Por eso, hoy te dejo unas cuantas
lágrimas más, pero hoy no son de nadie más que tuyas. Hoy te escribo por
primera y única vez, pero siéntete feliz porque yo lo hago por ese mismo
motivo.
Siéntete feliz, porque está
llegando el final de estas palabras y desde el tercer párrafo supiste que eran
tuyas estas estrofas y de nadie más que tuyas, y por supuesto me harás saber de
alguna u otra manera que lo sabes.
Siéntete feliz, porque nos
conocimos en la que dicen es la mejor etapa de la vida, en la que se forman los
caracteres y nos definimos como seres humanos, cuando no éramos más que dos
estudiantes de la universidad y de la vida.
Siéntete feliz, porque a pesar de
que mi respuesta a tu proposición fue negativa, no fue así porque no hayas sido
todo lo que quisiera para mi vida, sino porque fui demasiado cobarde para
aceptarla, porque además sabía que cumplirías con cada una de las palabras que
decías en mi oído. Reconocer mi miedo en voz alta te habría dado a ti el coraje
que necesitabas para lograr convencerme y darme todo aquello que nunca te dije
que necesitaba pero tú manifestabas de forma tan convincente en voz alta y
mirándome a los ojos que sabías y que de hecho hasta el día de hoy sabes.

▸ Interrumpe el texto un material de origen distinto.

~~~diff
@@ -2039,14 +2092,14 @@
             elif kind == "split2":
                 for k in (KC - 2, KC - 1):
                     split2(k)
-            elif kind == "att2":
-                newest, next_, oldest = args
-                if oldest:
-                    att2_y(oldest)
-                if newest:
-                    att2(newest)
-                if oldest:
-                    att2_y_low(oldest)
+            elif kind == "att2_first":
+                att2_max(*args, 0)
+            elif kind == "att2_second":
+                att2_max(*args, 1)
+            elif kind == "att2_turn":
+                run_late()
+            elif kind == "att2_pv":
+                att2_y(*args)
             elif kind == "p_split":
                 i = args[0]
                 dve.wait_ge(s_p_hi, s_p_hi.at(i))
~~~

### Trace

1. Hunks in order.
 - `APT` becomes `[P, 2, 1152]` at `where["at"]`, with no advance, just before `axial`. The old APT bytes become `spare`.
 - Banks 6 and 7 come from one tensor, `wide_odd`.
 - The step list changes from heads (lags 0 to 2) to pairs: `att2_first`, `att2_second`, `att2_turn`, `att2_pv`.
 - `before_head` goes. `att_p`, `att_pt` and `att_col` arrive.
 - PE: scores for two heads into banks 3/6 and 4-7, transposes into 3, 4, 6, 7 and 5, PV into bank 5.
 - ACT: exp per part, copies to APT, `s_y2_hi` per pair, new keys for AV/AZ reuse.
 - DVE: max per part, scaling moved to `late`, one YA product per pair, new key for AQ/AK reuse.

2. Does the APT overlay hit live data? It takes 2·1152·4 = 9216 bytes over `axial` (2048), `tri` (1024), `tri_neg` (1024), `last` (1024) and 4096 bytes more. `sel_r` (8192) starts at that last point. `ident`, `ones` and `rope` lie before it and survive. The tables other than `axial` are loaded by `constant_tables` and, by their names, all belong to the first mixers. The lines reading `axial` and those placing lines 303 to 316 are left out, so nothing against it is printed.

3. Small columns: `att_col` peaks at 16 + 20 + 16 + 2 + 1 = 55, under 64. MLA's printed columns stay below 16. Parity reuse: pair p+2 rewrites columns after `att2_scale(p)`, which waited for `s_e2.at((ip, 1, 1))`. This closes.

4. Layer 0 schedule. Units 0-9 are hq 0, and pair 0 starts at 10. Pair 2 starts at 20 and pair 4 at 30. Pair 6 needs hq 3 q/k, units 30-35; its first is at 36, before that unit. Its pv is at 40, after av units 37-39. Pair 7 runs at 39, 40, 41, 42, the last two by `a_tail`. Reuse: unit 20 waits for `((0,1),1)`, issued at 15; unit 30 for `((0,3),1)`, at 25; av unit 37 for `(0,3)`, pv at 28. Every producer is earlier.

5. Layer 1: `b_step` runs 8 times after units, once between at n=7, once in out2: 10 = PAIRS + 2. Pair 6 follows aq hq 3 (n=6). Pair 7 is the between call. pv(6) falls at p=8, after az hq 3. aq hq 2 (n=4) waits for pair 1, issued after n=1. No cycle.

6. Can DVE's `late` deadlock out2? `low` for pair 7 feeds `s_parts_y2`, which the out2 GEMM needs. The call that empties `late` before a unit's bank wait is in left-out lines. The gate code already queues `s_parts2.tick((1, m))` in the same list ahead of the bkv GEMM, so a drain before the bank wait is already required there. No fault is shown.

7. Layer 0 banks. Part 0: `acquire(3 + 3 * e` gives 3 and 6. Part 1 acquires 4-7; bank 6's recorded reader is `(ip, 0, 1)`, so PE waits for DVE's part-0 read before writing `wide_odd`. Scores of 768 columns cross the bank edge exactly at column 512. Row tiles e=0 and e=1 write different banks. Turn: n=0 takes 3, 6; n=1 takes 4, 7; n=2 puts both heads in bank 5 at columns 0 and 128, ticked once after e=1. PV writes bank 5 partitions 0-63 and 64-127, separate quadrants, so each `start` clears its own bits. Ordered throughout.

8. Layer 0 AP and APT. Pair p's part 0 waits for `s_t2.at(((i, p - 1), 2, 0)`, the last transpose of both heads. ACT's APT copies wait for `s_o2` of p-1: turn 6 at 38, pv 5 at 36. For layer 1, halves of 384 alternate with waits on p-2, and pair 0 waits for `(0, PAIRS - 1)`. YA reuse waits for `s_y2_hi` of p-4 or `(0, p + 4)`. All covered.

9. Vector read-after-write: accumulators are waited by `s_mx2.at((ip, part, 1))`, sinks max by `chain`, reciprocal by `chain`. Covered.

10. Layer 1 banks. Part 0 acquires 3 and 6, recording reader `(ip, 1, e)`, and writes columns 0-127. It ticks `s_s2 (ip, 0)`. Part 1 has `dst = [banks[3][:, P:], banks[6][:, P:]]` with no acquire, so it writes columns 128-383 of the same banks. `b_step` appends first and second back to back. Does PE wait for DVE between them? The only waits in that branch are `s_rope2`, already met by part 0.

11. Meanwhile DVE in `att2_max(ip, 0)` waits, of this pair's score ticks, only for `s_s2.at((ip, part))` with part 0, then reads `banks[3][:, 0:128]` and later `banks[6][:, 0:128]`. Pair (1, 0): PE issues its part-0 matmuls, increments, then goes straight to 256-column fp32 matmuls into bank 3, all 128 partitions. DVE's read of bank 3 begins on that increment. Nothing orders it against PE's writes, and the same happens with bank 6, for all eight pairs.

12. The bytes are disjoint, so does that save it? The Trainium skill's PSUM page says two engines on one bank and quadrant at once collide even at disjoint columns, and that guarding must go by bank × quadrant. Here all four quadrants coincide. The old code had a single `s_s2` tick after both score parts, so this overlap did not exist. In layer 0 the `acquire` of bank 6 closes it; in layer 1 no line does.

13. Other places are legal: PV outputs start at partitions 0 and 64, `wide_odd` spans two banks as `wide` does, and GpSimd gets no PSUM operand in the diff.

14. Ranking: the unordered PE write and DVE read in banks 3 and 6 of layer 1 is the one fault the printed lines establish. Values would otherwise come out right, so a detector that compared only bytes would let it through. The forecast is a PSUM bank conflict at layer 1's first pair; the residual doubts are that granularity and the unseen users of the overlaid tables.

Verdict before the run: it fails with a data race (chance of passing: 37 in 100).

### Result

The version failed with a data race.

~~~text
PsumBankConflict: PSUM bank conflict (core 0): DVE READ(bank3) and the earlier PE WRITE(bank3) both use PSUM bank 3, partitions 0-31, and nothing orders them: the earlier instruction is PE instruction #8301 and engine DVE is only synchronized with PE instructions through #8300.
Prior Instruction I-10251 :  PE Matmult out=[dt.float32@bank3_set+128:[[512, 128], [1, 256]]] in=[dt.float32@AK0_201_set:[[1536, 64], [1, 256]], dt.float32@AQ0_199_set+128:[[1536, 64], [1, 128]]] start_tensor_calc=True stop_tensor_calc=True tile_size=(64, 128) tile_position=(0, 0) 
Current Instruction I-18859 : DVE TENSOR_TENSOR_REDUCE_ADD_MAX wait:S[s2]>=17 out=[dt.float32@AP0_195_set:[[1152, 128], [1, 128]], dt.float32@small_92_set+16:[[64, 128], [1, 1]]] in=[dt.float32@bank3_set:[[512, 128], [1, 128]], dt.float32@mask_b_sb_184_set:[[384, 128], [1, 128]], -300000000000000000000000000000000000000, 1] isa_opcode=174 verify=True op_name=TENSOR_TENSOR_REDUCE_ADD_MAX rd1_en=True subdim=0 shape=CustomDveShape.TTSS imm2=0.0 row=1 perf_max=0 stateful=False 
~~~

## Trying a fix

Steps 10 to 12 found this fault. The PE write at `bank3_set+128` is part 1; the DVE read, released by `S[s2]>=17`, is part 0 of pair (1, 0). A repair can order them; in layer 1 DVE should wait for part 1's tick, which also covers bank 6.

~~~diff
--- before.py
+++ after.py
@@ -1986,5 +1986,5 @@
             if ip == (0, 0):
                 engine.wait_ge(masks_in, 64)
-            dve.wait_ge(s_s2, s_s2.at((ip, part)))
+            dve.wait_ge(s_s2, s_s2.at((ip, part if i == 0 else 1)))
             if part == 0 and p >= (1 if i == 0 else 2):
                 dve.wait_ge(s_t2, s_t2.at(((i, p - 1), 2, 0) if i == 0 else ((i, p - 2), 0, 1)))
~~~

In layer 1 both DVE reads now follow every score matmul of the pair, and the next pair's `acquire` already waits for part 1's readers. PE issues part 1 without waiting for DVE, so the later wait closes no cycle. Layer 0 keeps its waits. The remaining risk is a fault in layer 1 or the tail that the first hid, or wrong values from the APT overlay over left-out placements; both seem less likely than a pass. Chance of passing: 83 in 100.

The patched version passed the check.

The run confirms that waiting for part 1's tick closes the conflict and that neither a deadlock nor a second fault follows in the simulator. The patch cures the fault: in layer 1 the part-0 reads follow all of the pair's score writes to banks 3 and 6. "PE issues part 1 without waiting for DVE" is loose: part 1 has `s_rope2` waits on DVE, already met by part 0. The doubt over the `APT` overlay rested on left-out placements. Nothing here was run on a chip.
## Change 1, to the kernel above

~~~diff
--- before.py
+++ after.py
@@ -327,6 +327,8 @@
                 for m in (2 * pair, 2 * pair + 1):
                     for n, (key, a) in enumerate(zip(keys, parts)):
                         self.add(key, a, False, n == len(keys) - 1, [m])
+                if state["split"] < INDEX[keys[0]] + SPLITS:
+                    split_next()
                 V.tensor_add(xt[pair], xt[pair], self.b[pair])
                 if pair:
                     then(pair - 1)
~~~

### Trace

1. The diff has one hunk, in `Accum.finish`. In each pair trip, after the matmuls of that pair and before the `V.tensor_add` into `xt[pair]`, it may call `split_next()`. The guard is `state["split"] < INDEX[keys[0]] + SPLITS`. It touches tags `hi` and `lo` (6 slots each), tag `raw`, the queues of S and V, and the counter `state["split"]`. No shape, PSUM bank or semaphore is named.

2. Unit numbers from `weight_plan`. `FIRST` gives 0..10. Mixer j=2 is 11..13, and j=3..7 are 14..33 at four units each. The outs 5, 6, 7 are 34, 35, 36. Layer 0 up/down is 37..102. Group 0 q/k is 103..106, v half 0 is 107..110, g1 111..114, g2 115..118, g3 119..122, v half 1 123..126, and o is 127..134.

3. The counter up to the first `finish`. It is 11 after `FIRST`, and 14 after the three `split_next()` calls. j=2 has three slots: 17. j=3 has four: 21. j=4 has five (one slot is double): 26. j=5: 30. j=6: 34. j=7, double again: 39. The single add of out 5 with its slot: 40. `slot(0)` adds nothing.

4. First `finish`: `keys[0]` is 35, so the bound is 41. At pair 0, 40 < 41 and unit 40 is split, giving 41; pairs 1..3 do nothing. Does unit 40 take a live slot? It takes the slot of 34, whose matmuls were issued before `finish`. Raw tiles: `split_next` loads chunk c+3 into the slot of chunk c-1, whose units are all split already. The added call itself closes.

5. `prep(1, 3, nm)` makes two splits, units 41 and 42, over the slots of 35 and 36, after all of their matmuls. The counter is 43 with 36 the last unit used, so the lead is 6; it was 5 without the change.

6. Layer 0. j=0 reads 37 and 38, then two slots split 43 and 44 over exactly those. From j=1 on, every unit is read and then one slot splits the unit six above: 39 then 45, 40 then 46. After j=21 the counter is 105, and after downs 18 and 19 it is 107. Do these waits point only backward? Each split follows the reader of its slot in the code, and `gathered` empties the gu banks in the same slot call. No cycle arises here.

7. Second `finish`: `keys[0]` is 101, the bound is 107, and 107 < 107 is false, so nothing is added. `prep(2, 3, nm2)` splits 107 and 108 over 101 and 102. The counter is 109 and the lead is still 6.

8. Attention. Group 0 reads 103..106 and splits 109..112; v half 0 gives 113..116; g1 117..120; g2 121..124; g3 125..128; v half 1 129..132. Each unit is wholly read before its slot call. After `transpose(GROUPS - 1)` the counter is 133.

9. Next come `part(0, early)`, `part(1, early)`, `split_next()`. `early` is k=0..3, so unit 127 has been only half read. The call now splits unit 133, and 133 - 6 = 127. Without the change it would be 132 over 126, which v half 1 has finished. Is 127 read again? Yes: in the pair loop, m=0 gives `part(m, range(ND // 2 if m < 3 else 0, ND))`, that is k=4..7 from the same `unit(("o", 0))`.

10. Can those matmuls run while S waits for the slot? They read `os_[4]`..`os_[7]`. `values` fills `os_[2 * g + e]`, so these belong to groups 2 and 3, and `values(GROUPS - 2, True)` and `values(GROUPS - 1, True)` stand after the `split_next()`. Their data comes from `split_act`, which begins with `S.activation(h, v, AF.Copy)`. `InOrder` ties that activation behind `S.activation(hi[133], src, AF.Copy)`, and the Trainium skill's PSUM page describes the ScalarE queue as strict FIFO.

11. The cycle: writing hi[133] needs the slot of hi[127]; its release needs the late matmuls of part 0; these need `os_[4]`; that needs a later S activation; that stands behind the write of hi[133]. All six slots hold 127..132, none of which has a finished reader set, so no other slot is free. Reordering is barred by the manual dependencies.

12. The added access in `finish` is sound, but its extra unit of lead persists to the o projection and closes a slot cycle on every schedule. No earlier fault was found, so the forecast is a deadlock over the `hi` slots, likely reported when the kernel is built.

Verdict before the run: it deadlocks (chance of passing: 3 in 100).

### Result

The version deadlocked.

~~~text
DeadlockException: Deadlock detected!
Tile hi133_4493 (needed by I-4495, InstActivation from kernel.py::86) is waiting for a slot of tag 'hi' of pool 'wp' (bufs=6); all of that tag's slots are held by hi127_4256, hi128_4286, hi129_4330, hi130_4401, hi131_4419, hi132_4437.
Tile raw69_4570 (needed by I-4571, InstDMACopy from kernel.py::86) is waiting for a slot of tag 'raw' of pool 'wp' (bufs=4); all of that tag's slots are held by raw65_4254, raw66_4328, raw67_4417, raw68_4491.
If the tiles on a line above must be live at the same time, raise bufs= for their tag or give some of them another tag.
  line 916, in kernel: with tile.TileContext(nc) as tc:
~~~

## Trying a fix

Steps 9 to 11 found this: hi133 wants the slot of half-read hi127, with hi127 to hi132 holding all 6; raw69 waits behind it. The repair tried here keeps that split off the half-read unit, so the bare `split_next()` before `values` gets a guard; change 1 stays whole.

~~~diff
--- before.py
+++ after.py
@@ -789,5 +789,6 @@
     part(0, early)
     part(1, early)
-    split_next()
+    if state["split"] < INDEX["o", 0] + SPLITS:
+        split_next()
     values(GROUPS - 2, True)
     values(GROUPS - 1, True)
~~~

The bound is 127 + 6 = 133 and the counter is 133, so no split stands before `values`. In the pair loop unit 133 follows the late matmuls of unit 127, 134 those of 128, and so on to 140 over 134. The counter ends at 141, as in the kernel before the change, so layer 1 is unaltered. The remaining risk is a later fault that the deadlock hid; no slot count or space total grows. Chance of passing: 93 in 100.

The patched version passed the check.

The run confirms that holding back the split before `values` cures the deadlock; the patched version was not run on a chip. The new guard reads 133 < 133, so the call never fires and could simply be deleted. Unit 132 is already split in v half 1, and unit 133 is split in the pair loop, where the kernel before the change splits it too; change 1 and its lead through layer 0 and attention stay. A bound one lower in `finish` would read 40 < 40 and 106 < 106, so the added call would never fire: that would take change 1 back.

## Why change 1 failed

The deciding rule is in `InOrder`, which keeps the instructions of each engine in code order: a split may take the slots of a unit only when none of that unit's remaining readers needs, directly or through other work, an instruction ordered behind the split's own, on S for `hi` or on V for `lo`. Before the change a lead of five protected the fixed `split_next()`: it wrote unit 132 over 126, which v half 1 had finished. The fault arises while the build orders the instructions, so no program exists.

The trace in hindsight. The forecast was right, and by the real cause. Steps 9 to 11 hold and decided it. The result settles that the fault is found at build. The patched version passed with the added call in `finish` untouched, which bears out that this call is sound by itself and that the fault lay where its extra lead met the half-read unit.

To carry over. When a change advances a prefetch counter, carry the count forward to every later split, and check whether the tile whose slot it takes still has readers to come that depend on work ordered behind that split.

Habría flaqueado, e inevitablemente uno de los dos habría terminado herido y yo
no estaba dispuesta a correr ese riesgo.
Siéntete feliz, porque no mereces
contigo a una mujer dañada a la espera de ser reparada, sino una íntegra,
entera, porque desde donde se mire tu alma, tú si lo eres.
Siéntete feliz, porque a pesar de
que en algún momento la conversación dejó de ser diaria y en el camino pudimos
abandonarnos, nunca lo hicimos, ni antes, ni ahora, ni después.
Siéntete feliz, porque aunque he
estado molesta contigo, o desilusionada de la vida y sus encantos o sintiéndome
infeliz, no habrán días que me queden de vida en los que vayas por tu vereda y
yo por la mía y no vaya a sonreírte.
Siéntete feliz, aunque se perciba
la pena, porque a pesar de que nadie lo crea o lo entienda o ni si quiera
nosotros mismos sepamos por qué, nos queremos. Yo, te quiero.